Find and replace text in a very large file fast
I needed to replace a specific text string in a 6.5Gb file for one of my projects. This is a pretty easy task if you are on Linux (using tool like sed) but it is not that easy if you are on Windows.
First, I tried my favorite PowerShell. I stumbled upon a comment made by Rob Campbell here and quickly created this script in PowerShell ISE (love it!):
$filepath = "input.csv"
$newfilepath = "input_fixed.csv"
filter num2x { $_ -replace "aaa","bbb" }
measure-command {
Get-Content -ReadCount 1000 $filepath | num2x | add-content $newfilepath
}
It took 19 minutes on my laptop to run which was not too bad. Rob mentioned that using a filter and reading a file in batches (using ReadCount) would provide very good performance. I could use .NET Streamreader library to read lines one by one but I think a lot of people agreed that ReadCount works better since it is doing reads/writes in batches.
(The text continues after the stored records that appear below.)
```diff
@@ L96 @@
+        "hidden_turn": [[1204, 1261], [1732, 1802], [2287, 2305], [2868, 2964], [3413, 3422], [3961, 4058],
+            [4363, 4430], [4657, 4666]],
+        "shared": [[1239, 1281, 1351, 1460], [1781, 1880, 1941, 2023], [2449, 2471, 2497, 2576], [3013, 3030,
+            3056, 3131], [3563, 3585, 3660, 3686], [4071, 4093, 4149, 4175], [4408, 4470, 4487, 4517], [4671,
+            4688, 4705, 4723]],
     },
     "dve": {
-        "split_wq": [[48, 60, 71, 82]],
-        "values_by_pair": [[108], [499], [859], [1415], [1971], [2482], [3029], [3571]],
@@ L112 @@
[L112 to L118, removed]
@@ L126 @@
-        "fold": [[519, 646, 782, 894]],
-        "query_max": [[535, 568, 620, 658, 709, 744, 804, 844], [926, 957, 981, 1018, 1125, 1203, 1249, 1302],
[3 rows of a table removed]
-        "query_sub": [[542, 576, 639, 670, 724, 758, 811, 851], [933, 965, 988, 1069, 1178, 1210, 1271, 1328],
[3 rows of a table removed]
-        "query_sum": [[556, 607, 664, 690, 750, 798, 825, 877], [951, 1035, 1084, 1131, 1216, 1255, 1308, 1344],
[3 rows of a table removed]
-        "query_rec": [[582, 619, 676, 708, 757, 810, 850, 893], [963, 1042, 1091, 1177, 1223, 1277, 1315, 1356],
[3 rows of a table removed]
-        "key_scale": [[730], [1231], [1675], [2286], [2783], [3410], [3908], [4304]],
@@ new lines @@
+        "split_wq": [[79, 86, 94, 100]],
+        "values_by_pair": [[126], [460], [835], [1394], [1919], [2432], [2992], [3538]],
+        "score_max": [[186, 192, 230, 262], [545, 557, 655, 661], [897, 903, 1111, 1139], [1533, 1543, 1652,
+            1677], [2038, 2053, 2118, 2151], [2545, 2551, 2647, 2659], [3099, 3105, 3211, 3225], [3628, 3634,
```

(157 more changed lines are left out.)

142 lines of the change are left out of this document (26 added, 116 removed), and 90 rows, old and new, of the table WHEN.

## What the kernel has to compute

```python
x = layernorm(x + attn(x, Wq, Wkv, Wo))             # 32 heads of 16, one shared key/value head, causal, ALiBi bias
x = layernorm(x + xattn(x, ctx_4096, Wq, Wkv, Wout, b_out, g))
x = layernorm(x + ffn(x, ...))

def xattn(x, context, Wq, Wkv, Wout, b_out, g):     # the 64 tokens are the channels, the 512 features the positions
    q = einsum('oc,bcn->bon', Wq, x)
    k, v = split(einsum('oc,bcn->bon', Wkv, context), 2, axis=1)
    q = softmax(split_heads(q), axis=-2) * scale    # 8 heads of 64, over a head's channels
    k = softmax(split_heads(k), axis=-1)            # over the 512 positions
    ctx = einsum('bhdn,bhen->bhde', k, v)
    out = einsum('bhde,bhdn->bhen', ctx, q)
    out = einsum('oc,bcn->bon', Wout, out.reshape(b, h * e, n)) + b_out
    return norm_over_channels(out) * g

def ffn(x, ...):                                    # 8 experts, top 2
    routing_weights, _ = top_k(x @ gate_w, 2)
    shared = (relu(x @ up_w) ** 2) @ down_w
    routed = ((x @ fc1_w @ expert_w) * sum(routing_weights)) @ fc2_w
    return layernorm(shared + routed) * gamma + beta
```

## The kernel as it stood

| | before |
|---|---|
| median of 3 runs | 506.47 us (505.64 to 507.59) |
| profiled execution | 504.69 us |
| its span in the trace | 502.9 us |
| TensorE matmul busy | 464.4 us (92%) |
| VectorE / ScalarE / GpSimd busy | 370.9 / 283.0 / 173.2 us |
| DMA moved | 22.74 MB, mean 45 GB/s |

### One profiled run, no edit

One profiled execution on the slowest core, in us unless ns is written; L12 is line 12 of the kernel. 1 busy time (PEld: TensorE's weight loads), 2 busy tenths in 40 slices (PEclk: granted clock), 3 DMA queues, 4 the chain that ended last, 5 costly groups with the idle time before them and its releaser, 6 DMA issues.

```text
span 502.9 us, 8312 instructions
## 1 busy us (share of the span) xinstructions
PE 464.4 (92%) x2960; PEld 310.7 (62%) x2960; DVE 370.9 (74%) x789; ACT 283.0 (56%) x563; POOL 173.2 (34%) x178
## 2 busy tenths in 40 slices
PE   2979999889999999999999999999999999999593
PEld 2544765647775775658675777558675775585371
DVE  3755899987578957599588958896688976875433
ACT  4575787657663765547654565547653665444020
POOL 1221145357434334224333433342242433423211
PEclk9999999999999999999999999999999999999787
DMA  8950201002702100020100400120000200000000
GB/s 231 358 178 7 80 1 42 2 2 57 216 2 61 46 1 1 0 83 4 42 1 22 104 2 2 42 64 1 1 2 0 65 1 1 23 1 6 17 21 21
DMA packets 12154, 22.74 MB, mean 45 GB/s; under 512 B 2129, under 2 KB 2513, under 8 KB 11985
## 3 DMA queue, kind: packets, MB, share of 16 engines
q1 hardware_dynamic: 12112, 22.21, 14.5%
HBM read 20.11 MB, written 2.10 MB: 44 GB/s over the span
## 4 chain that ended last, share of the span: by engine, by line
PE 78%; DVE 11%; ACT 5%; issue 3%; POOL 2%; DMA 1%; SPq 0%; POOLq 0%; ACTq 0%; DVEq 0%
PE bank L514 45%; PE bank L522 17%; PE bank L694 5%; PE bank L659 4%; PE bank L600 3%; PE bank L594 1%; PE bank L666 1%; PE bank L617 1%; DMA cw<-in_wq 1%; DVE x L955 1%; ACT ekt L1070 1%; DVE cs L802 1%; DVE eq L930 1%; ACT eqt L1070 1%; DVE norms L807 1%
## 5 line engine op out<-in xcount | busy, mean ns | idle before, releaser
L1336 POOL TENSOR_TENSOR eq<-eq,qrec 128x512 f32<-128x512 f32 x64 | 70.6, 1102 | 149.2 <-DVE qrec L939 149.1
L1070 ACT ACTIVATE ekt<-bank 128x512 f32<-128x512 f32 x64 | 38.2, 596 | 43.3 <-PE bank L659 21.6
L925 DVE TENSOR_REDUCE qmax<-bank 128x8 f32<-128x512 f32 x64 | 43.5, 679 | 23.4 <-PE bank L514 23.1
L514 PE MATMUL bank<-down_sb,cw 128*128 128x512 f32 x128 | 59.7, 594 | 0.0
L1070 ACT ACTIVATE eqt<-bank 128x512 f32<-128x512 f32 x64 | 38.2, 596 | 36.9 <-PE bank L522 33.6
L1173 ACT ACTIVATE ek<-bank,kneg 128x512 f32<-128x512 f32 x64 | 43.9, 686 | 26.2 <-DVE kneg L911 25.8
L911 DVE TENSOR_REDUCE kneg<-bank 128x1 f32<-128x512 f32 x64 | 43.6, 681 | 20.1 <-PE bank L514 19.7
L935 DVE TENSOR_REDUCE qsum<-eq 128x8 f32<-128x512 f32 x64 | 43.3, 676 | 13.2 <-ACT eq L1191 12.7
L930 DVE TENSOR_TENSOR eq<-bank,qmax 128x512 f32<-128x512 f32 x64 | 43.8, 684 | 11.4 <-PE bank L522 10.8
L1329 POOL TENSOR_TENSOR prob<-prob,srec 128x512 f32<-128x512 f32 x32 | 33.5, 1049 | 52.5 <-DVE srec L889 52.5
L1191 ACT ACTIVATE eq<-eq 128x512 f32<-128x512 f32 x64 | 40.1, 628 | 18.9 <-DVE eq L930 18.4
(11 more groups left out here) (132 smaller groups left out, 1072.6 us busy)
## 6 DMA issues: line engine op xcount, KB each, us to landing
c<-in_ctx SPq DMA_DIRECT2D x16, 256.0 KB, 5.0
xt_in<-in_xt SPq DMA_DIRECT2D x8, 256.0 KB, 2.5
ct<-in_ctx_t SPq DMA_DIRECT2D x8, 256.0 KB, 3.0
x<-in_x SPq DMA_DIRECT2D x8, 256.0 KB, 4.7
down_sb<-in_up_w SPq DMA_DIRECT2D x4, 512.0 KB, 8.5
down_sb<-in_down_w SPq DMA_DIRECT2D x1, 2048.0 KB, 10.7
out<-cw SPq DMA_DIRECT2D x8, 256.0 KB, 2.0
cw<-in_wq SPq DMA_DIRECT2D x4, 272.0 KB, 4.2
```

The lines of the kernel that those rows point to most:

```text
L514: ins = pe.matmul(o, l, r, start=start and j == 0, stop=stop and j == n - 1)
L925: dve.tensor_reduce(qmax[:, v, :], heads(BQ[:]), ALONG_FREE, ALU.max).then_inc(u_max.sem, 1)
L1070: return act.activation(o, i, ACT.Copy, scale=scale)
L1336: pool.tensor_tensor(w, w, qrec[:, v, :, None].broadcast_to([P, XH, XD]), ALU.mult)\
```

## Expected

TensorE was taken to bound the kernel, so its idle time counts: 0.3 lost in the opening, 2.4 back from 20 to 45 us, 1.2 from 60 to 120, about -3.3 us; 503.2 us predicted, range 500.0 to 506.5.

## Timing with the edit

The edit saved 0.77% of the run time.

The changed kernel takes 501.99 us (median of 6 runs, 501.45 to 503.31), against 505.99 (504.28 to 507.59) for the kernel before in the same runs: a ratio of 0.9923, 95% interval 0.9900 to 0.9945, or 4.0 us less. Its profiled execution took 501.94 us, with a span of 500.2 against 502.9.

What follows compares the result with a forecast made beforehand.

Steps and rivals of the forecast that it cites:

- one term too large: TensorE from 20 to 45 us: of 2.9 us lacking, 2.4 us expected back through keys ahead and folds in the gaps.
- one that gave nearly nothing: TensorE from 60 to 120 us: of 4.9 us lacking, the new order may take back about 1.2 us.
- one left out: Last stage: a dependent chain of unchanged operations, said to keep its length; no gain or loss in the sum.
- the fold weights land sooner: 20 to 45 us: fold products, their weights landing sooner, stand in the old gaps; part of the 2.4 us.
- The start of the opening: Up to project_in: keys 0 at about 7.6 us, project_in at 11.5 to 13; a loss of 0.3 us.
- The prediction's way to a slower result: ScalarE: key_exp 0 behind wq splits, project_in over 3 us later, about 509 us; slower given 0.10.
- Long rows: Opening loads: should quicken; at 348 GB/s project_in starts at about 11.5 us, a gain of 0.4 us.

Then I stumbled upon a free little command tool called FART - Find And Replace Text. Now leaving name of the tool aside, I was a bit skeptical about it but gave it a try. Well, it did the same thing in just 3 minutes! Quite a difference! All I had to do is to download it and use this command which would replace all the occurrences of aaa with bbb:
fart.exe -c input.csv "aaa" "bbb"
Then I processed another big file - 21Gb this time. It took FART 21 minutes - still not bad!
Certainly a great little tool to add to your toolbox!
P.S. I have also tried a trial version of EmEditor, authors of which claim that it can work with very large 200Gb+ files. EmEditor opened my file just fine but when I tried to do Find and Replace, it froze my laptop for 40 minutes and I had to kill the process.